Friday, April 9, 2010

Comedy of Errors, 3.1.40-115: Summary

That the wife wants to be treated like that's his wife. So she doesn't let him in. He goes and gets his slaves or friends to break down the door. Dromin of SYRACUSE is MEAN because when Dromio OF EPHESUS is listing all his friends and servants and the Dromio of SYRACUSE comes in and calls all his friends mean names so I don't like him very much CUZ that's IMPOLIGHT!!!! to me just more people want to get into the house.

To: Mr. P.
Sincerely, Reina

Thursday, April 8, 2010

Disclaimers

Dear Parents:

Neither prefacing your comments with "I know you have enough to deal with already" nor concluding them with "Ha ha, I know, I'm the kind of parent every teacher dreads!" will negate either of the facts that you have just so graciously pointed out. These disclaimers only serve to increase your culpability.

Sincerely at your service,
Mr. P.

Monday, April 5, 2010

For a change

Reina (6th grade), today during math class:

Oh my gosh! Mr. P! You made me understand something!

The only thing that dulled the pleasure of this compliment was the astonished tone in which she said it.

Thursday, April 1, 2010

Rules

Zeke is a rule-abiding kid who likes to pretend to be a punk. Either that, or he's a punk who likes to pretend to be a rule-abiding kid. I've never been sure, but give him just enough lunch detentions to keep him in line.

Today in math class he said something like, "Rules are stupid!" I countered with: "Without rules there would be chaos. Do you want chaos?" He said, "Yeah! Chaos! I love chaos!"

So I pelted him with the whiteboard eraser, to demonstrate chaos.

Actually, that's only what I tried to do. Since whiteboard erasers have a large surface-area to mass ratio, it wobbled around a lot and hit Sarah -- a real rule-abider, and a sweet one to boot -- smack in the torso.

I tried to save face: "See? When there's chaos, nothing's fair. You were the one being a dope, but Sarah got hit with the eraser."

Sarah thought it was funny. Zeke, I am afraid, remained unconvinced by my object lesson.

Next time I'll throw something heavier, that's all.

* * *

Next time, too, I'll have to go to work somehow on Kaelijn, but I'll have to throw something really heavy at her -- maybe Plato's collected dialogues or something . Witness this exchange:

JP: I'm sorry, Kaelijn -- you have to have a parent or teacher with you. I'm not allowed to let you go to the book fair by yourself. [This is my usual tactic for preemptively avoiding stupid arguments: it's not my rules, it's the boss.]

K: Oh my gosh, Mr. P! You always follow the rules! You just love rules! But rules are meant to be broken!


That would have been funnier if she hadn't been completely sincere in this stupid, stupid statement.

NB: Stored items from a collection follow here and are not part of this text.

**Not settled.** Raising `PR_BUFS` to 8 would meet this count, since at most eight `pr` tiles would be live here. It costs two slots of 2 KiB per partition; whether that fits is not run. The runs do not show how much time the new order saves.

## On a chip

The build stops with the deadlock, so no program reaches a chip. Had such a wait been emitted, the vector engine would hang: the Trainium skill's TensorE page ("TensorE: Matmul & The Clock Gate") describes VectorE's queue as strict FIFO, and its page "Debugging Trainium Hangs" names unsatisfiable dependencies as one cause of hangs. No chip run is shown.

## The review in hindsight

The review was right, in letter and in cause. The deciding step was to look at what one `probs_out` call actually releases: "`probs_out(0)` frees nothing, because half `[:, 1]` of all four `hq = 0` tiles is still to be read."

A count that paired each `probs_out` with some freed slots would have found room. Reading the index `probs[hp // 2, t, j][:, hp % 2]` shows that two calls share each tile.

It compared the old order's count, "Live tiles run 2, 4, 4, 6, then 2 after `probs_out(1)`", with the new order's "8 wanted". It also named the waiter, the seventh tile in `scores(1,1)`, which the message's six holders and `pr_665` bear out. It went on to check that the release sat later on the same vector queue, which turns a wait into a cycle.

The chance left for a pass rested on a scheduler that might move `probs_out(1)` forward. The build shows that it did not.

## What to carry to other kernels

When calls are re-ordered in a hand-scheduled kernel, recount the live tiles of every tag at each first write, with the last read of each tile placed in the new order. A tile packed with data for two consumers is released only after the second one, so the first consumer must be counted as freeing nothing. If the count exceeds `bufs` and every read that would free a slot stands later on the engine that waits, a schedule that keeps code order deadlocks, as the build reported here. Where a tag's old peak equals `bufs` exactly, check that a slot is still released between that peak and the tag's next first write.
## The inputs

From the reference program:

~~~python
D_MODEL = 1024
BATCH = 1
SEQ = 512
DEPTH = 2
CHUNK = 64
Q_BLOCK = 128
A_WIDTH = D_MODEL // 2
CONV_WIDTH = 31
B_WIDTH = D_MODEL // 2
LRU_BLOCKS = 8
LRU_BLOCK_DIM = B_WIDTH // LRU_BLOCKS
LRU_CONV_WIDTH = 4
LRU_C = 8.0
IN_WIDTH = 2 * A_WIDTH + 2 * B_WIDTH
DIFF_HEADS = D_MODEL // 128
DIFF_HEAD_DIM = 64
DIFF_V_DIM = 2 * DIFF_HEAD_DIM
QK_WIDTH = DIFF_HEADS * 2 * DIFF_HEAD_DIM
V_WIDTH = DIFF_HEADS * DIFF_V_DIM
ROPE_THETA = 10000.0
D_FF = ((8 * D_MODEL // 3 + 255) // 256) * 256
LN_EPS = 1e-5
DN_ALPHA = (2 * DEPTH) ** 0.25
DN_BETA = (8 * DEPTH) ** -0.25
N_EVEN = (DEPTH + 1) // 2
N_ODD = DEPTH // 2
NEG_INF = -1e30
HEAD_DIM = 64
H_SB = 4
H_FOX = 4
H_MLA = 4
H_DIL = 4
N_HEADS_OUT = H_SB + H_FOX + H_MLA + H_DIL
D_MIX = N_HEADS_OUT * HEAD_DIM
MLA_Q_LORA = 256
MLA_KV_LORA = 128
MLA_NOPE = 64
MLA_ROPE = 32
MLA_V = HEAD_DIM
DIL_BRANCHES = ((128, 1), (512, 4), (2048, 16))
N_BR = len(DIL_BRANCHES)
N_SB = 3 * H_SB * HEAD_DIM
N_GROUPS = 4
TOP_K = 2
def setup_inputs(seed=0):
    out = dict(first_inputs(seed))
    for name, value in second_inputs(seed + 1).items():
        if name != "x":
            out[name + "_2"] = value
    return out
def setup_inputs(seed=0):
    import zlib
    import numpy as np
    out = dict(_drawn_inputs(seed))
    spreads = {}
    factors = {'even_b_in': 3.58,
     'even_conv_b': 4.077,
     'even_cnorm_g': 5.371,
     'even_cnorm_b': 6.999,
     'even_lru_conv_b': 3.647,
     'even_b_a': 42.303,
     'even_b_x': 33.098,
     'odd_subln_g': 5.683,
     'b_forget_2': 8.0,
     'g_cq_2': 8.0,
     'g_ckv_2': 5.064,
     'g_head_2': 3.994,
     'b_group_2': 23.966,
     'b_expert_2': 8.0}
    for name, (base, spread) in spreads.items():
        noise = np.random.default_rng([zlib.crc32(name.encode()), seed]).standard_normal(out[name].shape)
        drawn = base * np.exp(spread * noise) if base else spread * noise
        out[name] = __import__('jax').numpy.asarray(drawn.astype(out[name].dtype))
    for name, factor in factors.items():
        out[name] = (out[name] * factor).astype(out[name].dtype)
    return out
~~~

It would have been funnier, also, if I hadn't detected that Kaelijn was using the tone she always employs when she is echoing some stupid, stupid thing her mother has taught her about (shudder) self-actualization.

I was almost tempted to mention my jail time -- I used to be stupid too, but I was 19, whereas she is in 6th grade and ought to know better -- and maybe flash my tattoo. But I just employed my hollow laugh (I am getting good at the hollow laugh) and said, "Ha, ha, Kaelijn. What a foolish thing to say."

'Cause I'm not allowed to say the s-word -- stupid. Those are the rules.